There are many good reasons to do the opposite, especially if you plan on
doing 95% on Linux.
First, there is security. Linux is the best. It has few viruses, malware and
trojans and most of those are of little threat due to built in security such as
no central registry, modular structure, hierarchical file structure, isolated
root and user areas and password protection for any changes to the system. It
makes sense to run the stronger OS as your host and the weaker one as the guest,
in the VM.
Second, Linux drives do not slow down over time as there is no fragmentation. If
you run a VM in Windows it will slow down as Windows becomes fragmented. If you
run a Windows VM in a Linux host then only the VM will need to be defragmented,
instead of your whole drive, a much faster process.
Third, Linux never needs to be rebooted after an update. You will have to stop
your Linux VM in order to re-boot Windows as it goes through its update process.
If you run a Windows VM in Linux then you only need to re-boot the VM and you
can keep working while that happens.
Fourth, Ext4 is here. It is available in the next Ubuntu release (9.04) and will
be the standard before the year is out. It is much faster than anything Linux
has had before and M$'s file systems are not even close to the current standard.
Ext4 can handle individual file sizes up to16 TBs. It can handle volumes up to 1
exabyte (1 quintillion bytes) or 1 million TBs or 1 billion GBs. File transfer
is smoking fast as it can handle much more data at one time. Not only is it
fully journalled, but it is provides on the fly checksums. It shatters current
standards such as the 32000 subdirecory limit for ext3 in a single folder and it
allows all chararcters except null and / in file names which can be up to 256
characters long. In short, it will revolutionise the way we handle data. There
are even better ones in the works such as btrfs which extends file size to16
EBs!
Fifth, Linux seldom crashes and they are usually isolated to the application or
the session. Lockups will happen but they are rare. Usually you don't have to
re-boot but just press Ctrl-Alt-backspace and login again.
Sixth, choice. Running VirtualBox in seamless mode you can have a GNOME panel at
the top and a Windows panel at the bottom and share the same desktop and you
still have unlimited virtual desktops. You have a choice of desktop environments
and can pretty much do whatever you want.
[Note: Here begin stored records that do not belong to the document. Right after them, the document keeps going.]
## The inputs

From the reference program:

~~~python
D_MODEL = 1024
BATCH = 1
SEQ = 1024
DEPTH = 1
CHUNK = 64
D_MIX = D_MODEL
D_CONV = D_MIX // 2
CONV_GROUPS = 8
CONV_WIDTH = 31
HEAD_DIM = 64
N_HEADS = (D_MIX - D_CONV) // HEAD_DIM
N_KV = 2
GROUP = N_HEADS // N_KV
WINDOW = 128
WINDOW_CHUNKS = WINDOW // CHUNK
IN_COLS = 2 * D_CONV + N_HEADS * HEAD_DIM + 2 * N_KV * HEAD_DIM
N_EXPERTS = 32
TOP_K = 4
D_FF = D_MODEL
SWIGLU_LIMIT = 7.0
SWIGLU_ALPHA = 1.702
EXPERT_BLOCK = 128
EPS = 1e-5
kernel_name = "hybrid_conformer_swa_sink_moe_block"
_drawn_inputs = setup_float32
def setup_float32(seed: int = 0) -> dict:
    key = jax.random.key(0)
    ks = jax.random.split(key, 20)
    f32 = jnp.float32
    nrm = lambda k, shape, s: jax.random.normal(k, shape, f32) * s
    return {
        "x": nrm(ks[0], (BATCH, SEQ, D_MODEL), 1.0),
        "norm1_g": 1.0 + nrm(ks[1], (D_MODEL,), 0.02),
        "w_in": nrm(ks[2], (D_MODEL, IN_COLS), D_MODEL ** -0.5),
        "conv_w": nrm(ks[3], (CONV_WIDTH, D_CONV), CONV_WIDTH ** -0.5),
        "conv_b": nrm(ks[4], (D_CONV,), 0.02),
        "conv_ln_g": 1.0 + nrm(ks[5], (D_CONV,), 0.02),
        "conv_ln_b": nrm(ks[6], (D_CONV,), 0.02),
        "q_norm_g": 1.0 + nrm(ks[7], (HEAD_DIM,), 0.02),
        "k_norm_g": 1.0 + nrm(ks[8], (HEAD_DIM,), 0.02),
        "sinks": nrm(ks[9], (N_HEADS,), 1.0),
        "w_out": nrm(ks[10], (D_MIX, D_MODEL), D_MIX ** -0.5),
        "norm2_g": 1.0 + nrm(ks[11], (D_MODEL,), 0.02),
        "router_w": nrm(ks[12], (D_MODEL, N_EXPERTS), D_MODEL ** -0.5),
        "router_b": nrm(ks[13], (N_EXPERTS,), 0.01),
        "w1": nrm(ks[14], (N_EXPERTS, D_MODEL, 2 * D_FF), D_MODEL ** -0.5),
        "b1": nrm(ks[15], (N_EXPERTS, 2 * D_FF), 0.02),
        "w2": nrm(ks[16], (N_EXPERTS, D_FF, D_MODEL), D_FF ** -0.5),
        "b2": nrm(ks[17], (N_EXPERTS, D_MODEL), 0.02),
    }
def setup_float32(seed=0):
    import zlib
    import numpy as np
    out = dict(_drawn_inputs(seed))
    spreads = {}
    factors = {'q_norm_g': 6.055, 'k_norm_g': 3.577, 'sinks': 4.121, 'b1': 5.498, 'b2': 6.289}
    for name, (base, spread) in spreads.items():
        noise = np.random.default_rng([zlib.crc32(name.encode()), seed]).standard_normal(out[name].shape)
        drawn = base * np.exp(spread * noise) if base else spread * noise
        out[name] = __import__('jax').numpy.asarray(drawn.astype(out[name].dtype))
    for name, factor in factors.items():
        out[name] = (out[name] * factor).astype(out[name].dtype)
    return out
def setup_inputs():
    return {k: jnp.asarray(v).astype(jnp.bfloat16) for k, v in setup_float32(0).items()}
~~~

There are more, but you get the idea.
There is one good reason to do it the other way around. Linux requires a smaller
VM and will run more efficiently in a VM than Vista which is a resource hog to
begin with.
On a more neutral note, VMs can be tailored so that you can set the size and
allocate whatever resources to the VM that you want, which ever way you choose
to run it in the end.
The choice is yours and only you can decide what works for you as you have to
live with the results. Either way you go, we can help you set up the Ubuntu
client in Vista or set up the Vista client in Ubuntu.